Commentary

A Concise, Modern History of U.S. Homeownership

City Journal senior editor Stephen Malanga has written an excellent, accessible, and concise history of federal efforts to boost homeownership since the 1920s. He does a nice job of showing how the current housing morass is the product of nearly a century of federal meddling by both Democrats and Republicans, each enamored with the holy grail of increasing homeownership.

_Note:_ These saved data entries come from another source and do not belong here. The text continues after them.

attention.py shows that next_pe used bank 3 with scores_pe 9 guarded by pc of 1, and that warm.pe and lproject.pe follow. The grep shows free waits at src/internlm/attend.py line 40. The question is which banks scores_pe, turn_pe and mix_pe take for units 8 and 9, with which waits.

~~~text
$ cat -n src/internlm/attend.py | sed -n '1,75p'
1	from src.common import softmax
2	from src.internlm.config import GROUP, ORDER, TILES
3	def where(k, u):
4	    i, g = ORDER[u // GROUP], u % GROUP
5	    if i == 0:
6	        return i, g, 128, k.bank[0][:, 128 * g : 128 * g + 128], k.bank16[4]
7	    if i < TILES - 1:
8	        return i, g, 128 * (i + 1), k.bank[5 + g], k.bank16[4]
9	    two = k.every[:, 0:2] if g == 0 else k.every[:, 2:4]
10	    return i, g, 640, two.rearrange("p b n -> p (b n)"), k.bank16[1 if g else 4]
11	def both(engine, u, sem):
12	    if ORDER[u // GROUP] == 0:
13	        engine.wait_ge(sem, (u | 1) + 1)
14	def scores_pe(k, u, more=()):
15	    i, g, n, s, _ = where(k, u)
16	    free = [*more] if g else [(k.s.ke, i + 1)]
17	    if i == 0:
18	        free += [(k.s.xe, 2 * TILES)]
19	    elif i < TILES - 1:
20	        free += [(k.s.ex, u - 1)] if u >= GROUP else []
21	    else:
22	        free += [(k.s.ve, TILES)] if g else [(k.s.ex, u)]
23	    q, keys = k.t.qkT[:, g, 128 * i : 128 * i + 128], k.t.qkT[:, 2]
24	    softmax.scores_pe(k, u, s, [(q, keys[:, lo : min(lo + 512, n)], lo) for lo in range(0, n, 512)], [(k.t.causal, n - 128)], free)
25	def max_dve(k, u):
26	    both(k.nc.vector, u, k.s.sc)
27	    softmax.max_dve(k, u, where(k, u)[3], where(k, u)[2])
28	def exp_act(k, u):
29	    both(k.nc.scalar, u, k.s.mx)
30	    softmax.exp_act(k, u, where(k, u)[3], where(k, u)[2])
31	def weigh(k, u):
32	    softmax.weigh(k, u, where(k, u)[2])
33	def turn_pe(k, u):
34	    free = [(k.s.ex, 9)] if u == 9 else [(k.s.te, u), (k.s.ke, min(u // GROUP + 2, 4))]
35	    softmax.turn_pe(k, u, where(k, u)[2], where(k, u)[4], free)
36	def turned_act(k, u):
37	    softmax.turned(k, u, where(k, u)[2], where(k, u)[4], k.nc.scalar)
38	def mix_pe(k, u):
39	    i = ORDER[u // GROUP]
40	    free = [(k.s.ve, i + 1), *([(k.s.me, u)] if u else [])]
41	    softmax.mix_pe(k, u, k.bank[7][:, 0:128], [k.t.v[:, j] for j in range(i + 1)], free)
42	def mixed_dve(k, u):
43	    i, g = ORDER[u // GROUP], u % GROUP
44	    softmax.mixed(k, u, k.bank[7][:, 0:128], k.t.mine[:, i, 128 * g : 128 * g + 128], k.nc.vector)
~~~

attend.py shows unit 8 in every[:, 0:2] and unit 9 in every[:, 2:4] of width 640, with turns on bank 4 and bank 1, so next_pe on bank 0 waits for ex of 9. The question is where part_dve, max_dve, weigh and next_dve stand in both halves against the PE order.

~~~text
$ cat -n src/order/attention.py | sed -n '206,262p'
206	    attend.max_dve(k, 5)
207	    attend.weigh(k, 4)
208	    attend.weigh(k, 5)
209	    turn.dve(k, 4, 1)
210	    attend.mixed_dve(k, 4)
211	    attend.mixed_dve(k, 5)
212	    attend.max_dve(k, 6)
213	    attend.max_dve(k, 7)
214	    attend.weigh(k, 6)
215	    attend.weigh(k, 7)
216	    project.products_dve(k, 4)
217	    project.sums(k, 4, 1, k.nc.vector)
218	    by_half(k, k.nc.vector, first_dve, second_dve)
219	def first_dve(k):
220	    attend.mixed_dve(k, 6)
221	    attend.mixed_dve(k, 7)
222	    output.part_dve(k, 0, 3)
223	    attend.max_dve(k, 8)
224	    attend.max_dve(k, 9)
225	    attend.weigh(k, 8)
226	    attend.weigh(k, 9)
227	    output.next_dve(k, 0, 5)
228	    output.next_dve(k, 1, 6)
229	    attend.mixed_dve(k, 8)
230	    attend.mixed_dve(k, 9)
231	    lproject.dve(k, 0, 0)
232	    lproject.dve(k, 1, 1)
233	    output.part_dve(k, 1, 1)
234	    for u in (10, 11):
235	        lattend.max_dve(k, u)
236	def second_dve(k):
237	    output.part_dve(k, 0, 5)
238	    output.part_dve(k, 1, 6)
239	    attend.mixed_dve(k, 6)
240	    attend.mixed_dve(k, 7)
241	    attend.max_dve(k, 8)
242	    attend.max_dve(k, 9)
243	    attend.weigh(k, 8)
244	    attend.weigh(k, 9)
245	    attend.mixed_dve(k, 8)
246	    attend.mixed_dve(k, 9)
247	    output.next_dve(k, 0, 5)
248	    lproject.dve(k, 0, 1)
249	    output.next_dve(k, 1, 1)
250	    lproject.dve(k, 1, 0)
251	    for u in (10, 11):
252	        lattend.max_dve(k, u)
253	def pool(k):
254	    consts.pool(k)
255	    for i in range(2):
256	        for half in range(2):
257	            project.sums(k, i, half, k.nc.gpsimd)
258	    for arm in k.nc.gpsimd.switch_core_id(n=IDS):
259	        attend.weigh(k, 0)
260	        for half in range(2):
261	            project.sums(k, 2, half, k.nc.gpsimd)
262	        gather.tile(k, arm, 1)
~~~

One gem from the essay is a history of a New Deal program that tried to clean up a mess created during the 1920s by then Commerce secretary Herbert Hoover when he attempted to increase homeownership through the Own Your Own Home campaign. As homeowners became oversextended, foreclosures increased and skyrocketed after the runs on banks sent banks into bankruptcy at the outset of the Great Depression. The federal solution was to create a new program that would prop up homeownership and subsidize mortgages and loans.

The HOLC [Home Owners’ Loan Corporation] was a massive new federal agency, employing at its height some 20,000 people—appraisers, loan officers, auditors. By 1936, the agency’s total payroll was $26.2 million, the equivalent of $388 million today. The HOLC eventually received 1.9 million applications for mortgages and approved 1 million. Despite the more favorable terms that the HOLC offered, however, about one-fifth of the new mortgages defaulted, a failure rate that would sink a private-sector bank. Many who failed to pay might have been able to, but chose not to work out any arrangement with the government and essentially challenged the feds to kick them out—which officials were reluctant to do in the face of public opposition. HOLC loan officers classified about 65 percent of the defaults as resulting either from borrowers’ “noncooperation” or “obstinate refusal,” according to an analysis by Columbia University economist C. Lowell Harriss. “This type of noncooperation could sometimes be attributed to a desire to obtain free housing . . . an object that, in view of HOLC’s nature, was not difficult to realize,” Harriss wrote.

The solution? Let the market determine homeownership rates based on the natural growth of the economy and income.